Her Eleftherias Kourtali
Citigroup today significantly upgraded the target price for the share of the National Bank, placing it now at 4.00 euros from 2.70 euros before, keeping the recommendation neutral and seeing a growth margin of more than 10%. In fact, in the bull scenario of Citi, the National can hold a rally of more than 30% with the target price reaching 4.80 euros.
According to the American bank, the liquidation of the NPEs of the National is proceeding better than it was planned due to the better than expected trends of default in the moratorium portfolio. In its estimates, it incorporates the balance of the planned reduction of NPEs for 2022 amounting to 1.5 billion euros, as a result of which it predicts a reduction of the NPE index to 6% by 2022, as is the guidance of the administration.
Citi reports that the EIB has made significant progress in improving efficiency. Through targeted voluntary exit programs and internal measures, NBG has improved its core cost-to-income ratio to 50% (nine months 2020) from 66% in 2015. It estimates that cost reductions will continue, driven by further targeted voluntary exit programs and more. internal measures in 2022-2023 (-2% to -3%).
The main catalysts, according to Citi for the National, are the following four:
First, the higher interest rates. Citi forecasts interest rates to rise by 25 basis points in December and then increase by 25 basis points every six months until the deposit rate reaches 1%. This is expected to add 1.2% to the ROT return on equity.

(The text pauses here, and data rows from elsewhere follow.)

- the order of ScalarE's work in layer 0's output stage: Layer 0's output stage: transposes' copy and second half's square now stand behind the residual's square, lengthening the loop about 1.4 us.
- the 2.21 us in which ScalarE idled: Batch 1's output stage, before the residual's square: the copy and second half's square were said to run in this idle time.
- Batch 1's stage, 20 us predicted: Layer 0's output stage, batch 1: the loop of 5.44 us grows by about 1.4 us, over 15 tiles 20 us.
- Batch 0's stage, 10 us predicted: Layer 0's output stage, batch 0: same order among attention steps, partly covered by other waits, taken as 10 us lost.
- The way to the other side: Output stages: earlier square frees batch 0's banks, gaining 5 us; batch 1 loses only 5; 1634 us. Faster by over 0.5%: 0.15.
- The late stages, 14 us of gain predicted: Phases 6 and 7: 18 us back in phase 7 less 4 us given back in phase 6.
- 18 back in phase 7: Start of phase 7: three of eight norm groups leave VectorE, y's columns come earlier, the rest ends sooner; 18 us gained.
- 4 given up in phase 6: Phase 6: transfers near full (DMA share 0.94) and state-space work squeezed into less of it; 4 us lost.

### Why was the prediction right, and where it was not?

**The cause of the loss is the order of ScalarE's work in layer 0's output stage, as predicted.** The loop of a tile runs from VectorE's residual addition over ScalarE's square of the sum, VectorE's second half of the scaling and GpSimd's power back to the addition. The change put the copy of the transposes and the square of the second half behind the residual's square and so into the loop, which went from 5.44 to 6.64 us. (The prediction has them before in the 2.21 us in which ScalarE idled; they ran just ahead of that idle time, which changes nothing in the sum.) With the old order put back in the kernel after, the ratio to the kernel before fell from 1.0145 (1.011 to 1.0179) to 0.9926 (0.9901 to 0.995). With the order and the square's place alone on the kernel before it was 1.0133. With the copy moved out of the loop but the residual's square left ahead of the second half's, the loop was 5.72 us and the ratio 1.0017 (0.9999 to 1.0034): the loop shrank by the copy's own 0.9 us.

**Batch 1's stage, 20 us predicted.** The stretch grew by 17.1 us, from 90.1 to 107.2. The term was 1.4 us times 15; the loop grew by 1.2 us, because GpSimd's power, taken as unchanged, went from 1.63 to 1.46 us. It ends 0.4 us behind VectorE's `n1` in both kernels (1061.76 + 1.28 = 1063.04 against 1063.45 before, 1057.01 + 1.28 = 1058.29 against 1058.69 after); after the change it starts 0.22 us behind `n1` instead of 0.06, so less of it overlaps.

Second, the inputs of the Recovery Fund. The first tranche of RRF funding (€ 4 billion – ie about 13% of total grant and lending in Greece) was disbursed in August 2021, with further tranches of up to € 5 billion to be disbursed in 2022. Management expects service loans increased by 1.5 billion euros per year (ie, about 5% of the group’s gross loans in the first nine months of 2021) in 2022, with the support of the Recovery Fund Domestic loans are already 12% higher than in 2019 – that is, the levels before Covid.

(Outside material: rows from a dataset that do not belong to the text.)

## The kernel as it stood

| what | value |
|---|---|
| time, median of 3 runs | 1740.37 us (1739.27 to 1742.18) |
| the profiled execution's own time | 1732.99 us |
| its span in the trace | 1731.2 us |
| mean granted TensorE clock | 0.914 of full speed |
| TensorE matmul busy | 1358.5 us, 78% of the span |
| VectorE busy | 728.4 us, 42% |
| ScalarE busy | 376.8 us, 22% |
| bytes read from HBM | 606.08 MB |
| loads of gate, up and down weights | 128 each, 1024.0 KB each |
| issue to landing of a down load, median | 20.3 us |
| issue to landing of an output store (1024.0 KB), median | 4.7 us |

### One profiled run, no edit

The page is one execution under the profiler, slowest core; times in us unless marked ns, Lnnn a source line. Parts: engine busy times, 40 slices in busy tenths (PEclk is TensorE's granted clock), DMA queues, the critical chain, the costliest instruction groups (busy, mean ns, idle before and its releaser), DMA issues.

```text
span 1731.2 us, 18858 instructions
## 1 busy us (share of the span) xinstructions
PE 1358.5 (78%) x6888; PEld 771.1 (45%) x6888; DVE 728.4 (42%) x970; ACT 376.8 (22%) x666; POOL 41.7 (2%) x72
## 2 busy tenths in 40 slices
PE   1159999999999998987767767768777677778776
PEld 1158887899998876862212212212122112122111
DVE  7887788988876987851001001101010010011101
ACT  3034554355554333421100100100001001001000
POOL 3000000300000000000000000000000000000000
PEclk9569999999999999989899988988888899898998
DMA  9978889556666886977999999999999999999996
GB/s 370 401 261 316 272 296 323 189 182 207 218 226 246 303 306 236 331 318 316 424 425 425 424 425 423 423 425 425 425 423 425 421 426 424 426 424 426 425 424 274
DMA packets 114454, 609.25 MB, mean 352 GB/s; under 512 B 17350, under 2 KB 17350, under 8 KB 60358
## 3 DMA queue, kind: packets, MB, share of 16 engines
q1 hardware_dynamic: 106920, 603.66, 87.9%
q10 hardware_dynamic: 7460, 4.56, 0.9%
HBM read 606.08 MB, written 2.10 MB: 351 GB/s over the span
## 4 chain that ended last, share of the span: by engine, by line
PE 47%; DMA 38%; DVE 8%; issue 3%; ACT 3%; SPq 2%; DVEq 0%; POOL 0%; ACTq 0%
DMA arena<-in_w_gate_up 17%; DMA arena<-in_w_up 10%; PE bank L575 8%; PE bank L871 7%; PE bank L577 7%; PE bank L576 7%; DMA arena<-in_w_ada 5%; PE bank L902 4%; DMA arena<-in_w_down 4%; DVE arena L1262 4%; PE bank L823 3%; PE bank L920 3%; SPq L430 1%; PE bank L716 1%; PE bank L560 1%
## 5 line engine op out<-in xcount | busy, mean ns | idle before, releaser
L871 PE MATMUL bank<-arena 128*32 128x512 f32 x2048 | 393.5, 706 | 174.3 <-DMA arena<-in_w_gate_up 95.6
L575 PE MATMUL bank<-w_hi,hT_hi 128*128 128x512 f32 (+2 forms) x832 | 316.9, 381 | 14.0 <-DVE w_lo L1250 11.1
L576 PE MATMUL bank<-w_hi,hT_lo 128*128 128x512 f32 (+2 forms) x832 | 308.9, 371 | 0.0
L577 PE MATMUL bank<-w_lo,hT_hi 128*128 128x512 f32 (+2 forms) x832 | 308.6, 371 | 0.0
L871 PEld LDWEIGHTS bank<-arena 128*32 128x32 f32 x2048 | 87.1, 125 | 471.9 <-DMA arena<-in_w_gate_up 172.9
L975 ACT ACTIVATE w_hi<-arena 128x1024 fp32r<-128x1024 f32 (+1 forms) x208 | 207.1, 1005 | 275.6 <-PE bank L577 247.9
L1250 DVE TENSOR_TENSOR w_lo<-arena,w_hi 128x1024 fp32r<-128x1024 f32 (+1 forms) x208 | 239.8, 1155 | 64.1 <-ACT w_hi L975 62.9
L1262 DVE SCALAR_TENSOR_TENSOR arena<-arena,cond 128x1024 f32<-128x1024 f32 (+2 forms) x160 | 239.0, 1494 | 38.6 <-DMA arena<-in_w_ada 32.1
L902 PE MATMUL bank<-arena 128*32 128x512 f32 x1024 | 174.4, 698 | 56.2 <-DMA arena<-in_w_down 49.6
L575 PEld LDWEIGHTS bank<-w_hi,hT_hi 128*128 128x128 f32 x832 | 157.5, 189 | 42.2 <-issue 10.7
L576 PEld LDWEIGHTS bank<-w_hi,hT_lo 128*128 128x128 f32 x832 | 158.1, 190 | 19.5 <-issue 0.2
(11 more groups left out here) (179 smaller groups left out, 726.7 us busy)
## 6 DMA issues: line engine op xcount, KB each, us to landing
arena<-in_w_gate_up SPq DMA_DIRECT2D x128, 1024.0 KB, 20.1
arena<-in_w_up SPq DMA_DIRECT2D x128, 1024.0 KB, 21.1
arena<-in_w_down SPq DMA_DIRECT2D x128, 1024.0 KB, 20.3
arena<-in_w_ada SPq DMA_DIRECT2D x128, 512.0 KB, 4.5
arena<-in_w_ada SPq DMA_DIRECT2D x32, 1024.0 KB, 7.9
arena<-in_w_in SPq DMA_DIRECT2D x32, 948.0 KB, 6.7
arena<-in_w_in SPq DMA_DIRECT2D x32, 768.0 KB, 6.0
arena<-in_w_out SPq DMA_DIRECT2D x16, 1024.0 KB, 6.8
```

Third, the macroeconomic environment. Ethniki expects a 4% increase in Greece’s GDP in the period 2022-24, supported by a) the good prospects for Greek exports, as they increased by 25% on an annual basis in the first nine months of 2021 and are at the highest level historically as a percentage of GDP, b) the optimism for an investment-driven recovery, based on the strong balance sheets, profitability and cash flows of Greek companies, and c) the strong recovery expected in tourism, with some of the lost ground already recovered (tourism revenue in the nine months of 2021 to 55% of the corresponding levels of 2019).
Fourth, an important catalyst for the National is also the dividend payment, which according to Citi will take place in 2023 with the dividend yield reaching 4.3% thanks to the significant reduction of NPEs which opens the door for dividends.
Finally, as he states, he believes that NBG’s plan to achieve a double-digit ROE return ratio by 2023 (compared to the 8.4% forecast by Citi) is ambitious. Also, as he states, the EIB plans to achieve a ROE of 9% this year (compared to 8% estimated by Citi). “We are slightly less optimistic about supplies (average annual growth of 9% in 2020-22, compared to guidance of + 10%) and we are almost in line with the guidance on net NII cost interest rates (-3% in 2020-22), costs (70 million euros improvement in 2020 -22) and CoR risk costs (60 bp in 2022) “, Citi concludes.